SRA Abstract

 

My current research in the area of theater and live performance focuses on the application of technology to production design. Specifically, I am interested in developing and disseminating new solutions for automation and control systems for stage machinery and live theatrical effects. This work has the following goals: 1) to develop highly flexible systems that promote a wide range of artistic experimentation and implementation across a variety of performance venues, 2) to integrate the technology currently used by theater practitioners, and 3) to utilize the existing and affordable industrial-control components recently available as a result of advances in microprocessor control and power electronics. I believe this research will offer the artists, technicians, and crafts-people who collaborate on performance a broader set of tools with which to work.

I have already completed a first phase of this larger project by researching and then developing a guide to the selection of motor drives for theater stage machinery. The next portion of the of research entails development of an electronic control system that works as an interface between an operator (stagehand) and this motor drive technology.
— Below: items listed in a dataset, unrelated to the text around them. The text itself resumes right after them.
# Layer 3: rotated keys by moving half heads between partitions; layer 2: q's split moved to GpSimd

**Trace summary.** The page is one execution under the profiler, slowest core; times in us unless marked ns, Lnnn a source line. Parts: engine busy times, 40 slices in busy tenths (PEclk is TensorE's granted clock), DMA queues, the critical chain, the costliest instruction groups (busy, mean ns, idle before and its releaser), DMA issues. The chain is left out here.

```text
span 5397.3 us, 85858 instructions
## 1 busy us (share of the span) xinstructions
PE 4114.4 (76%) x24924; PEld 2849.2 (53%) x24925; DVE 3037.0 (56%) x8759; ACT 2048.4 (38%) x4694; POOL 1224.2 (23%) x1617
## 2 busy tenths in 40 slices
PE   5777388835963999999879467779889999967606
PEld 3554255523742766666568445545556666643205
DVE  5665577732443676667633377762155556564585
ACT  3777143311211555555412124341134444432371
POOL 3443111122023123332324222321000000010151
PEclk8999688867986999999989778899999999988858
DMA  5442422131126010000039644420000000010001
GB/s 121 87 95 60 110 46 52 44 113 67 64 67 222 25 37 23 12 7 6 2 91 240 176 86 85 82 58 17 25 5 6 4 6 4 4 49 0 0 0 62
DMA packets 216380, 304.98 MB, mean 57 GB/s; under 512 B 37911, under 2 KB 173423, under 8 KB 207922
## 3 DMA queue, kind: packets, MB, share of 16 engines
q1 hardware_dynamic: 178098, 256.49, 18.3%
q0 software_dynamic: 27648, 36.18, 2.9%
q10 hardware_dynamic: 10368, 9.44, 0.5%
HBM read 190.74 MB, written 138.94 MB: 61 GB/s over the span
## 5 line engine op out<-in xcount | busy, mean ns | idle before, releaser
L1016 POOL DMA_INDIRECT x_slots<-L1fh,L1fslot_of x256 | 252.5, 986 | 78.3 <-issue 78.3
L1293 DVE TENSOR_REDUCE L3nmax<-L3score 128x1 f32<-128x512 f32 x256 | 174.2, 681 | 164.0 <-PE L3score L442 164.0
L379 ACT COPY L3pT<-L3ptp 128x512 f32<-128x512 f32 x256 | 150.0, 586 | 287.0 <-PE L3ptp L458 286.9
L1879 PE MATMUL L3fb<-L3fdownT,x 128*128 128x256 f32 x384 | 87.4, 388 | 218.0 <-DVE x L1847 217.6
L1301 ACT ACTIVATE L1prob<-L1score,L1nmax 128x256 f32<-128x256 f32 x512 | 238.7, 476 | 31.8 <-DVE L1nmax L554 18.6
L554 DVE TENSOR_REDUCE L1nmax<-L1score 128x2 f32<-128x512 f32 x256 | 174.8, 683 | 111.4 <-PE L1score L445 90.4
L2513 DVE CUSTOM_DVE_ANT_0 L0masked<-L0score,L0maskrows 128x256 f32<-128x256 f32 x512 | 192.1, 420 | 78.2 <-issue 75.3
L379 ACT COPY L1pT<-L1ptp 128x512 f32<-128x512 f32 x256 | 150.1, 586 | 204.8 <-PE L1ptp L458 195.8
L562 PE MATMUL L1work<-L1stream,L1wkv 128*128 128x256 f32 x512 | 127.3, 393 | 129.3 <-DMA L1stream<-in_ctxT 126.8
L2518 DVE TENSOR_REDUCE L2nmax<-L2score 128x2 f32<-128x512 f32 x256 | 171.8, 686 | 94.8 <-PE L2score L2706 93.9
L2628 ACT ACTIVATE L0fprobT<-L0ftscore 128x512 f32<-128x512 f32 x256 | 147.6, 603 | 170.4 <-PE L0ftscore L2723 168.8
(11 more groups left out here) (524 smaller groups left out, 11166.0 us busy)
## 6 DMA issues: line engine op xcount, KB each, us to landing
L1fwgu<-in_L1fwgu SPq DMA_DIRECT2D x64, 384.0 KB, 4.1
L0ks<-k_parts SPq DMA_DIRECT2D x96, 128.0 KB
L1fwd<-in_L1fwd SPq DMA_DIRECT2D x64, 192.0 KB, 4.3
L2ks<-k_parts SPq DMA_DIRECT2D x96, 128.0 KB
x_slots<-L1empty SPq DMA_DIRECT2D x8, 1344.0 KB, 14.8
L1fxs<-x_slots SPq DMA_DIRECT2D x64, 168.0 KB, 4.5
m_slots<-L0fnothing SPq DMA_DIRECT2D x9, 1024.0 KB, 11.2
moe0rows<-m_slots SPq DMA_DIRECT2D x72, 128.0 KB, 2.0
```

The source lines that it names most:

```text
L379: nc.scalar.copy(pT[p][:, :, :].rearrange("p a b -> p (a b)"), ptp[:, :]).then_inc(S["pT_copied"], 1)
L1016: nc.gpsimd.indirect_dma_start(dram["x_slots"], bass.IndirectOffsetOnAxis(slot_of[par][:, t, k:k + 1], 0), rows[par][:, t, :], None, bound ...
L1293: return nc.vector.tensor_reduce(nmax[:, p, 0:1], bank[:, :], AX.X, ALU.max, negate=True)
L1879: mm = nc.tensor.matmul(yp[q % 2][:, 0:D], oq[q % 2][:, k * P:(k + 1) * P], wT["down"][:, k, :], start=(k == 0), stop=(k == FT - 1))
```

I plan to incorporate a control protocol familiar to performance, MIDI (Musical Instrument Digital Interface), as a means of recording an operator’s actions while manipulating a mechanized scenic effect. Originally devised to allow electronic keyboard synthesizers to talk to and remotely control one another, the MIDI standard and its implementation have grown into a variety of protocols that already allow a great many devices used in the entertainment industry to communicate. There are, as a result of the ubiquitous and familiar nature of MIDI, a great many devices already available to integrate into my proposed control system. Further, the electronic signals sent with this protocol are easily recorded, edited, and replayed, so the implementation of the control system can easily adapt to the changing needs of a live performance situation.

I will devote my work under a University Research Institute--Summer Research Award toward the laboratory/workshop time needed to develop a working prototype of my proposed system. My focus in the lab/shop will be 1) construction of a test-bed or small-scale mockup of a scenic device that this new system will control, 2) identification, assembly, and testing of the machine interface and control system, and 3) investigation of the computer software necessary to record, edit, and replay the control information. I am seeking this grant in particular as I feel that the summer offers the rare opportunity for unbroken time in process development without the pressures of our College’s production season and the demands of teaching in the long semesters.

I intend to have, once the grant period expires, a working prototype of my system that can be more rigorously tested in live performance. I anticipate this will first involve a collaboration with a University of Texas College of Fine Arts production, and later a collaboration with one of the country’s regional theaters. The results of the development and collaborative testing phase of my research will make an ideal submission as an article for publication, as well as a springboard toward additional research on further additions and refinements to the field of motion control for the stage.